While kill switches may work domestically, the tool is far less a deterrent for international smugglers, who can reprogram phones to work on local networks. And some investigators have speculated that the kill switch may only encourage traffickers to steal phones through fraud schemes instead of street robberies.
“The kill switch really doesn’t have much utility if the phone is shipped out of the country. It’s something that is better to have one, than not to have one, but it’s certainly not a silver bullet in solving the problem,” says Sprint attorney James Baldinger.
For manufacturers and wireless carriers, the kill switch is bittersweet because cell phone insurance is a multi-billion dollar industry. A report from 2013 found that the top four wireless carriers in the U.S. brought in almost $8 billion dollars just from protection plans. CTIA, an industry trade group representing the wireless carriers, actively lobbied against kill switch laws.
A Larger Fight
While many experts and law enforcement organizations celebrate kill switch laws as a step in the right direction, some worry the technology alone is not comprehensive enough to eliminate the issue altogether.

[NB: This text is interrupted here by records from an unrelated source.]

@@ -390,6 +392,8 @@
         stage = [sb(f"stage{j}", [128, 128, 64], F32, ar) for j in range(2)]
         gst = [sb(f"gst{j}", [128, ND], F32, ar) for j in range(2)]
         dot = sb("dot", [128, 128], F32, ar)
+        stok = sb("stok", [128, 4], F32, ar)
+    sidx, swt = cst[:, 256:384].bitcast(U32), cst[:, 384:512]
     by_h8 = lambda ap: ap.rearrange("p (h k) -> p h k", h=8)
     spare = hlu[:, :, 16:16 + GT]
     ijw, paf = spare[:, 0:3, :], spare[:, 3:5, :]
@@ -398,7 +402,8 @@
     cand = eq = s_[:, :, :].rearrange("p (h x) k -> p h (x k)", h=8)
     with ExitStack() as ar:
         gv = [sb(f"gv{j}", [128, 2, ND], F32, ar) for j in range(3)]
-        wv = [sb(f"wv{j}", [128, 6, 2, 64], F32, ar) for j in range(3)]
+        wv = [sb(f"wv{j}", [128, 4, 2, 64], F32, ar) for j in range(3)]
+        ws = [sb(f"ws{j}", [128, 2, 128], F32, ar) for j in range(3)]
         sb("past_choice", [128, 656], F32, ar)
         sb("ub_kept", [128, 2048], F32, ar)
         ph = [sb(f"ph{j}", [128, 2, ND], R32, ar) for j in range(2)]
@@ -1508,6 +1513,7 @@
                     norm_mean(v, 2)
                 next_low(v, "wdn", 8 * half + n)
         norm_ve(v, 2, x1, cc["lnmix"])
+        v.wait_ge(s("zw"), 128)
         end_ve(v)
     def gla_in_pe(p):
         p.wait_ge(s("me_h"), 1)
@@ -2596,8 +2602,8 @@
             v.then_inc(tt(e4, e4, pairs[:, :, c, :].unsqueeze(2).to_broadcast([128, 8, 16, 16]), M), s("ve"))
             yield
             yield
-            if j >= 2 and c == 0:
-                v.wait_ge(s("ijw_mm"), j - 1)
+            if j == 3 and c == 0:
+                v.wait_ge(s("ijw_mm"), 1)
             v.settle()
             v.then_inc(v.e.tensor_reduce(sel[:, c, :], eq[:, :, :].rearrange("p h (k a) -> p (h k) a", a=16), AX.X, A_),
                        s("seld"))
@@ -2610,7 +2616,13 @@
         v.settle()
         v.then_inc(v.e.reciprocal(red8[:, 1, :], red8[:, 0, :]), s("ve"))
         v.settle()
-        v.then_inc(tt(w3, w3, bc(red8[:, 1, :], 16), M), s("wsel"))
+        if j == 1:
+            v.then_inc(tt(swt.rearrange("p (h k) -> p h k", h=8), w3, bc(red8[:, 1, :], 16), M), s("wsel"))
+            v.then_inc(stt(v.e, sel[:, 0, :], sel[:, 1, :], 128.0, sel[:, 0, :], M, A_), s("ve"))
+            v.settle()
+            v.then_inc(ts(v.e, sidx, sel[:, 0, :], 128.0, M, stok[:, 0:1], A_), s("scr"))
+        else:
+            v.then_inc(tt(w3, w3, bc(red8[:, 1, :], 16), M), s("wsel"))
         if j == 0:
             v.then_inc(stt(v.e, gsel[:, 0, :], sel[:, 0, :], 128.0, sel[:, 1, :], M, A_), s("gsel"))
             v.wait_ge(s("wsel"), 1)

Simple economics dictate that as long as the technology in American pockets continues to hold so much value, the international black market for smartphones will continue to thrive. Brazil already has more cell phones than people—more than 200 million phones are circulating, and the demand is only growing.
“It's an arbitrage opportunity where you have a market inefficiency where one person in the market is willing to pay a higher price than the other person,” Tsai says. “You're going to find someone who's going to make a profit off that.”
Nanda Scarambone contributed reporting to this story.